= Beginning of Section =
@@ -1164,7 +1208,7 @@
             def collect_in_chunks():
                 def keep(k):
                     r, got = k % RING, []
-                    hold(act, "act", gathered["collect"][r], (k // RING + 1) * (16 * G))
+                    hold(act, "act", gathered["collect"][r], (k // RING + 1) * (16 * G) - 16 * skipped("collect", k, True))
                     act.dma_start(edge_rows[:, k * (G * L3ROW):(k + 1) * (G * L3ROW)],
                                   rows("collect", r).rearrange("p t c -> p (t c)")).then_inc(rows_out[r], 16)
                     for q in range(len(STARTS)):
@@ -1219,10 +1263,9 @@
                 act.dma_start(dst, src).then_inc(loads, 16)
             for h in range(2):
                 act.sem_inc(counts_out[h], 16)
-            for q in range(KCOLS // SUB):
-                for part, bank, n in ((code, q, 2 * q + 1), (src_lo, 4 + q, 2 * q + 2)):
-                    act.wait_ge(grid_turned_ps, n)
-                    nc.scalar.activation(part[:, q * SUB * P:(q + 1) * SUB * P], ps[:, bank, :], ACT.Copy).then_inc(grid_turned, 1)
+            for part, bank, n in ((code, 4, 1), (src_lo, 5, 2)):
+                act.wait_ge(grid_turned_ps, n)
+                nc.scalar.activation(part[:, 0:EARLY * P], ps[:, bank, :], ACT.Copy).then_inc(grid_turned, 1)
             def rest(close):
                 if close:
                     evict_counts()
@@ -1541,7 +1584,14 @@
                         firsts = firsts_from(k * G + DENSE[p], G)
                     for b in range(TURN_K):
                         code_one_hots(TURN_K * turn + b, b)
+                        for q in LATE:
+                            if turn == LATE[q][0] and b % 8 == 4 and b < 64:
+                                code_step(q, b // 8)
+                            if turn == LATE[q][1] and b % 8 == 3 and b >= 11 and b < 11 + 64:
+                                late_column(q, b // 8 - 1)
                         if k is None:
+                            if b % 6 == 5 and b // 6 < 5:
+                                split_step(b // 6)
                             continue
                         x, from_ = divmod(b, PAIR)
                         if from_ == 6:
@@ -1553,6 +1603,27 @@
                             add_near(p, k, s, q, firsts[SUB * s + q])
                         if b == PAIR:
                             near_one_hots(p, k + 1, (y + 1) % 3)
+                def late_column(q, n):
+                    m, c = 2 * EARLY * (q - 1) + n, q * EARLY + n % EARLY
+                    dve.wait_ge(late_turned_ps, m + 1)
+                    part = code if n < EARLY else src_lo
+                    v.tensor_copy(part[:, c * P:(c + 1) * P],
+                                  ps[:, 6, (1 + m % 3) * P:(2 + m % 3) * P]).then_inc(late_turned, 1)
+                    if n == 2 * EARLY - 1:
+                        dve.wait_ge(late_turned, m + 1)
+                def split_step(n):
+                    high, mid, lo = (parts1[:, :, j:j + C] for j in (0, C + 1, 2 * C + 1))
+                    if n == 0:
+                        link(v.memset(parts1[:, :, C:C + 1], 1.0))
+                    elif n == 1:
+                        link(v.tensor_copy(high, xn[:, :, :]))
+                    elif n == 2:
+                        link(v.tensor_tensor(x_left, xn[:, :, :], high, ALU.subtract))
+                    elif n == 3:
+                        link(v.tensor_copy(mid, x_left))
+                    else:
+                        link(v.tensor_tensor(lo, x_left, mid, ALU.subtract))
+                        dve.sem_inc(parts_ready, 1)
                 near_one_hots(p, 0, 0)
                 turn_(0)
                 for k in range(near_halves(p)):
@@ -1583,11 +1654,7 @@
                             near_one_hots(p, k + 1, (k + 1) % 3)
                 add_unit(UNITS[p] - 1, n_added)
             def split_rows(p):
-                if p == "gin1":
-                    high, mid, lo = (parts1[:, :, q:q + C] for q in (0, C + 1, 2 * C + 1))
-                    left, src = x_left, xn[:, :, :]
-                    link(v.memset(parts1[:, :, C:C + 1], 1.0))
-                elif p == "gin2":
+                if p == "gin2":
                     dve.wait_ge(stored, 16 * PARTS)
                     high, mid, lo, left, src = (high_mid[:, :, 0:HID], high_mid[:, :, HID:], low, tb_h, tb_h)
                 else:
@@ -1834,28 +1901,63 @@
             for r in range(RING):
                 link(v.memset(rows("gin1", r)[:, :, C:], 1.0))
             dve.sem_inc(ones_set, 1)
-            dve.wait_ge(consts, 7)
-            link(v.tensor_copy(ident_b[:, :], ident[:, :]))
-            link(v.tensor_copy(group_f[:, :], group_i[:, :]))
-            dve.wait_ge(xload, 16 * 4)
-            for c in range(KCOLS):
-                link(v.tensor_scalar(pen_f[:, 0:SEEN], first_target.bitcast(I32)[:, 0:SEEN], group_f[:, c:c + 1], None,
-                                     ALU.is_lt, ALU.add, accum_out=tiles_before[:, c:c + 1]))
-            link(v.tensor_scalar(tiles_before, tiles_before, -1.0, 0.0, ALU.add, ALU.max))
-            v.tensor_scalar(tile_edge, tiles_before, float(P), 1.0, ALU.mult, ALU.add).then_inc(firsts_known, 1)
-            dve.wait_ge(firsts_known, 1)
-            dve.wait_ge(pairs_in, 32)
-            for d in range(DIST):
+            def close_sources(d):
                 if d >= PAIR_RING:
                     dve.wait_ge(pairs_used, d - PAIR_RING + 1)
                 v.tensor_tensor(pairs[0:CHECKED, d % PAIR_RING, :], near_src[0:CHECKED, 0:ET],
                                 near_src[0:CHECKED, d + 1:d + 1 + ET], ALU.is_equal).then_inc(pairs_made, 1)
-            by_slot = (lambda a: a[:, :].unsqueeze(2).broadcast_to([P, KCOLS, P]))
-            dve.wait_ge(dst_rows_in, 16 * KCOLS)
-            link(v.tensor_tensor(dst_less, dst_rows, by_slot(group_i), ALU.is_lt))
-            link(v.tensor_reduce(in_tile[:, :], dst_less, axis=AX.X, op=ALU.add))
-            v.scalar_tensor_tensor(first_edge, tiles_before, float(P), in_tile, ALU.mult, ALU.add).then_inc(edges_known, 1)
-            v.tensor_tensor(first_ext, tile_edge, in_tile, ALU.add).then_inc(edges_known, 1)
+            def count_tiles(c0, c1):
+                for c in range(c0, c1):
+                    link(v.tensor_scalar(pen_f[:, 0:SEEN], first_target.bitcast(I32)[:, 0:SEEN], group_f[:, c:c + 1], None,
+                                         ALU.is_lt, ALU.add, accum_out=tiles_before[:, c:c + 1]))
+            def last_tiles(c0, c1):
= End of Section =
BRIEF: Filter the records for lines containing the word "KCOLS" and copy each one.

ANSWER TO THE EXERCISE:
-            for q in range(KCOLS // SUB):
-            for c in range(KCOLS):
-            by_slot = (lambda a: a[:, :].unsqueeze(2).broadcast_to([P, KCOLS, P]))
-            dve.wait_ge(dst_rows_in, 16 * KCOLS)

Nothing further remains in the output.